- Unemployment claims to fall to 735,000 from 751,000.
- Continuing claims should drop to 6.9 million from 7.285 million.
- CPI expected to be stable at 0.2% on the month and 1.3% year in October.
- Claims and CPI are now background statistics with focus on jobs and growth.
- Limited market impact seen from claims and CPI data.
The pandemic employment collapse has long since lost the ability to shock or even move markets. An average of more than three-quarters of a million new claims were filed weekly in the last month and that is the lowest since March but traders took no notice.
Inflation has recovered from the pricing desert of April and May when the annual rate plunged to 0.3% and 0.1% and the core rate dropped to 1.4% and 1.2%, though it remains well below the Federal Reserve's 2.0% core target. The Fed's recent adoption of inflation averaging, which seeks the target over time rather than in any specific month, insures that prices will stay far from any policy input for the forseeable future.
Initial Jobless claims are expected to fall to 735,000 in the November 6 week. Continuing Claims are forecast to drop to 6.9 million from 7.285 million in the October 30 week. Both numbers would be the lowest since the unemployment crisis vaulted into the news in the third week of March.
Initial Jobless Claims
The Consumer Price Index (CPI) is projected to be unchanged at 0.2% in October and the annual rate to slip to 1.3% from 1.4%. The Core Consumer Price Index will also be stable at 0.2% and and the yearly rate will rise to 1.8% from 1.7%.
US economic recovery
Economic growth jumped 33.1% in the third quarter after collapsing 31.4% in the pandemic marred second three months.
The Atlanta Fed GDPNow model is running at 3.5% annualized growth in the fourth quarter.
Nonfarm Payrolls have returned 54.4%, 12.07 million of the 22.16 million workers laid off in March and April, to their jobs through October. The unemployment rate has fallen from a high of 14.7% in April to 6.9% in October.
Retail Sales in September at 1.9% were almost triple their 0.7% projection and have averaged a 1.01% monthly increase from March through September. The Control Group, which enters the government's gross domestic product (GDP) calculation, rose 1.4% on a 0.2% expectation. It's monthly pandemic average is 1.27%.
The business spending proxy from Durable Goods Orders, Nondefense Capital Goods, have a 0.5% monthly increase from March to September.
These consumption figures would be standouts in a normal economy, in one ravaged by unemployment and lockdowns they are astonishing.
Conclusion: Initial Claims, CPI and the economy
The growth and retail consumption figures show a disconnect between what would normally be considered recessionary rates of unemployment and initial claims and consumer spending and economic growth.

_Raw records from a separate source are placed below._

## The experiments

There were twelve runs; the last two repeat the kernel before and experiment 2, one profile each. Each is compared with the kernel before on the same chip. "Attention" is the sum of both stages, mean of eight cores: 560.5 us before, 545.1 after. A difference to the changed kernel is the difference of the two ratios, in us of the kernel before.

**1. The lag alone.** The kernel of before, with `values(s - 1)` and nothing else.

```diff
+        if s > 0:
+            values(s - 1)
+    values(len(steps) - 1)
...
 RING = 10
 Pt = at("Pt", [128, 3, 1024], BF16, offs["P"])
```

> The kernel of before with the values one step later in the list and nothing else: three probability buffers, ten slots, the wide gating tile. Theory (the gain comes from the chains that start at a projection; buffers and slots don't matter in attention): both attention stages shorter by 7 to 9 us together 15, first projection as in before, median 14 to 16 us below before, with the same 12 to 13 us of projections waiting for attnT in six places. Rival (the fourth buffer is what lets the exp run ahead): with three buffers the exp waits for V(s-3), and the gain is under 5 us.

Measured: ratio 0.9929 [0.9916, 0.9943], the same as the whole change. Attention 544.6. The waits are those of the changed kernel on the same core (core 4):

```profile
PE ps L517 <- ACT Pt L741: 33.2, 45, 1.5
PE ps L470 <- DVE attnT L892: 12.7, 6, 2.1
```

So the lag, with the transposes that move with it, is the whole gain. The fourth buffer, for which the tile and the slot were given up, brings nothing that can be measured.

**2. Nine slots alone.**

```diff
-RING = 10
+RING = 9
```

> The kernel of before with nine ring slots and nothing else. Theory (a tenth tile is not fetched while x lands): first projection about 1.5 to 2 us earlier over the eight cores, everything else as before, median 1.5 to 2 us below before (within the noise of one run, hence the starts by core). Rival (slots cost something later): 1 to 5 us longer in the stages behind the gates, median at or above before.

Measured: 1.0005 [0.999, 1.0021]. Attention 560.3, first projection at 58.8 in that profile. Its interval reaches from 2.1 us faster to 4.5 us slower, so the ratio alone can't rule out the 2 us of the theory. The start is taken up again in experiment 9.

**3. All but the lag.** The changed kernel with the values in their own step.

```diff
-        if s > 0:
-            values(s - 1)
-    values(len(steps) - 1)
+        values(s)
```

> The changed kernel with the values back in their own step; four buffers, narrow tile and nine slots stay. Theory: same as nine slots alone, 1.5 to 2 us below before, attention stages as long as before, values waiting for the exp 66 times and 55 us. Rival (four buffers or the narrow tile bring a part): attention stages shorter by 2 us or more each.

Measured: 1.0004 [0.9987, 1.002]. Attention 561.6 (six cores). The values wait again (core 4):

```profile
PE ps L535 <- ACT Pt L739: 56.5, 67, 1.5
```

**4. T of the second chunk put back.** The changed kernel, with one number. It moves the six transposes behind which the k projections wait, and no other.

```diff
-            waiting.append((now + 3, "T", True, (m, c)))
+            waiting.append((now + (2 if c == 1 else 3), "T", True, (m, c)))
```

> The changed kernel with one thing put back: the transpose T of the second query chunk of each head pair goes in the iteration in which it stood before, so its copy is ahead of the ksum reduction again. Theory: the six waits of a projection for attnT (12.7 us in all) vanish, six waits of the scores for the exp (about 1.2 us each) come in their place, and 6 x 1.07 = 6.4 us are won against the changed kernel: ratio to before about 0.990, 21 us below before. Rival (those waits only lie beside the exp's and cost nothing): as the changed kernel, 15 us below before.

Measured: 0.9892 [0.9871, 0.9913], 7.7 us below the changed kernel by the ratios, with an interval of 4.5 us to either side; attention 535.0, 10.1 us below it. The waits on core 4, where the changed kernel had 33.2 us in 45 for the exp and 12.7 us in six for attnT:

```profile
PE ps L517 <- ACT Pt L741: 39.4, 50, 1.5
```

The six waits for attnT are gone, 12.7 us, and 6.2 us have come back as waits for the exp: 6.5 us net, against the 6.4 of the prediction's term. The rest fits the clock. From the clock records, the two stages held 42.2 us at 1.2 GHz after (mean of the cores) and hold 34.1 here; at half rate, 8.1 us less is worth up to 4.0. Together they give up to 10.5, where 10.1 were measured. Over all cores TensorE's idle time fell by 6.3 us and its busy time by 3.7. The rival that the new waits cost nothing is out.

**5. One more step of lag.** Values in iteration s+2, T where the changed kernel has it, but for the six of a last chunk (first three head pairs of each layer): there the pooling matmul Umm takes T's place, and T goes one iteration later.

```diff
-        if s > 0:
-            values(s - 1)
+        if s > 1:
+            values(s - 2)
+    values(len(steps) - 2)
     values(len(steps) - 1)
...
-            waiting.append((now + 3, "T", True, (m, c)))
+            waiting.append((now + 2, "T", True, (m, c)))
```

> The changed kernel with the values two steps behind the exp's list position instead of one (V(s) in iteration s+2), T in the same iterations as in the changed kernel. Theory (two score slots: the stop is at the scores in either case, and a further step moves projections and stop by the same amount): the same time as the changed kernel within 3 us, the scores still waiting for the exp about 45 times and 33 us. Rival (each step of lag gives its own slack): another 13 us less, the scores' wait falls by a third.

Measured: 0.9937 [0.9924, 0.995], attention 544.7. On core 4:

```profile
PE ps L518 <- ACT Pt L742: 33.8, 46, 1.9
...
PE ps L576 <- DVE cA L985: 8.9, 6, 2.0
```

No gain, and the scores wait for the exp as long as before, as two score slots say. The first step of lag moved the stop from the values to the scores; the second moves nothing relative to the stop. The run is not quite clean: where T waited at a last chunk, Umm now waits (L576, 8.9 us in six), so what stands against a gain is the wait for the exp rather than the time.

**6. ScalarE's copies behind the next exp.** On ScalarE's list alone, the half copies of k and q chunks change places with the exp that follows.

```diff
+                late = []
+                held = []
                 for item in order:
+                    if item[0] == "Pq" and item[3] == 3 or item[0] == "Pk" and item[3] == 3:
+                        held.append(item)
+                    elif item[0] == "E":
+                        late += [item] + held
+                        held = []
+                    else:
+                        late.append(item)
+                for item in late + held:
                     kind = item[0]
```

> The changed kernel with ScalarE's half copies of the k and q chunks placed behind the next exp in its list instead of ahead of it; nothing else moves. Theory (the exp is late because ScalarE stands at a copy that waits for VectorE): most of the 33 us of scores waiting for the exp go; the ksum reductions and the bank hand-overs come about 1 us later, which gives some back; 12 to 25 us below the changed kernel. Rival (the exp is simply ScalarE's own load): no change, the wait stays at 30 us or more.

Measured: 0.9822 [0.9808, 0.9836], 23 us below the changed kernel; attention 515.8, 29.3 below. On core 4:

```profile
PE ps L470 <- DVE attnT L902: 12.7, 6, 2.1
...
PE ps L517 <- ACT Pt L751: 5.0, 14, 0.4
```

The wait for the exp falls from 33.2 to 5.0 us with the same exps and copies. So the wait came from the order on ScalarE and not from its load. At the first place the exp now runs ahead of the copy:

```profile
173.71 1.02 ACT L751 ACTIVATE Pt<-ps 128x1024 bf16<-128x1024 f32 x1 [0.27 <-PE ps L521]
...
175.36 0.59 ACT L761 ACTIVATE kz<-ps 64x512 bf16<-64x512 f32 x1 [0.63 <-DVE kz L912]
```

Clearly the standard linkages from job retention and consumer spending are unreliable in the COVID-19 era. Americans have surprisingly boosted their spending despite the widespread job losses and closures.
Initial Claims at their current slowly declining levels are not predictive of the direction of the overall economy or of the restitution of jobs in the labor market.
Likewise, CPI offers no insight into Fed interest rate policy or the potential acceleration of an over-heating economy, its traditional signals.
Unless the claims numbers are severely above forecasts, and the spreading limited closures in many states make that a possibility, expect both numbers to drop into the memory hole.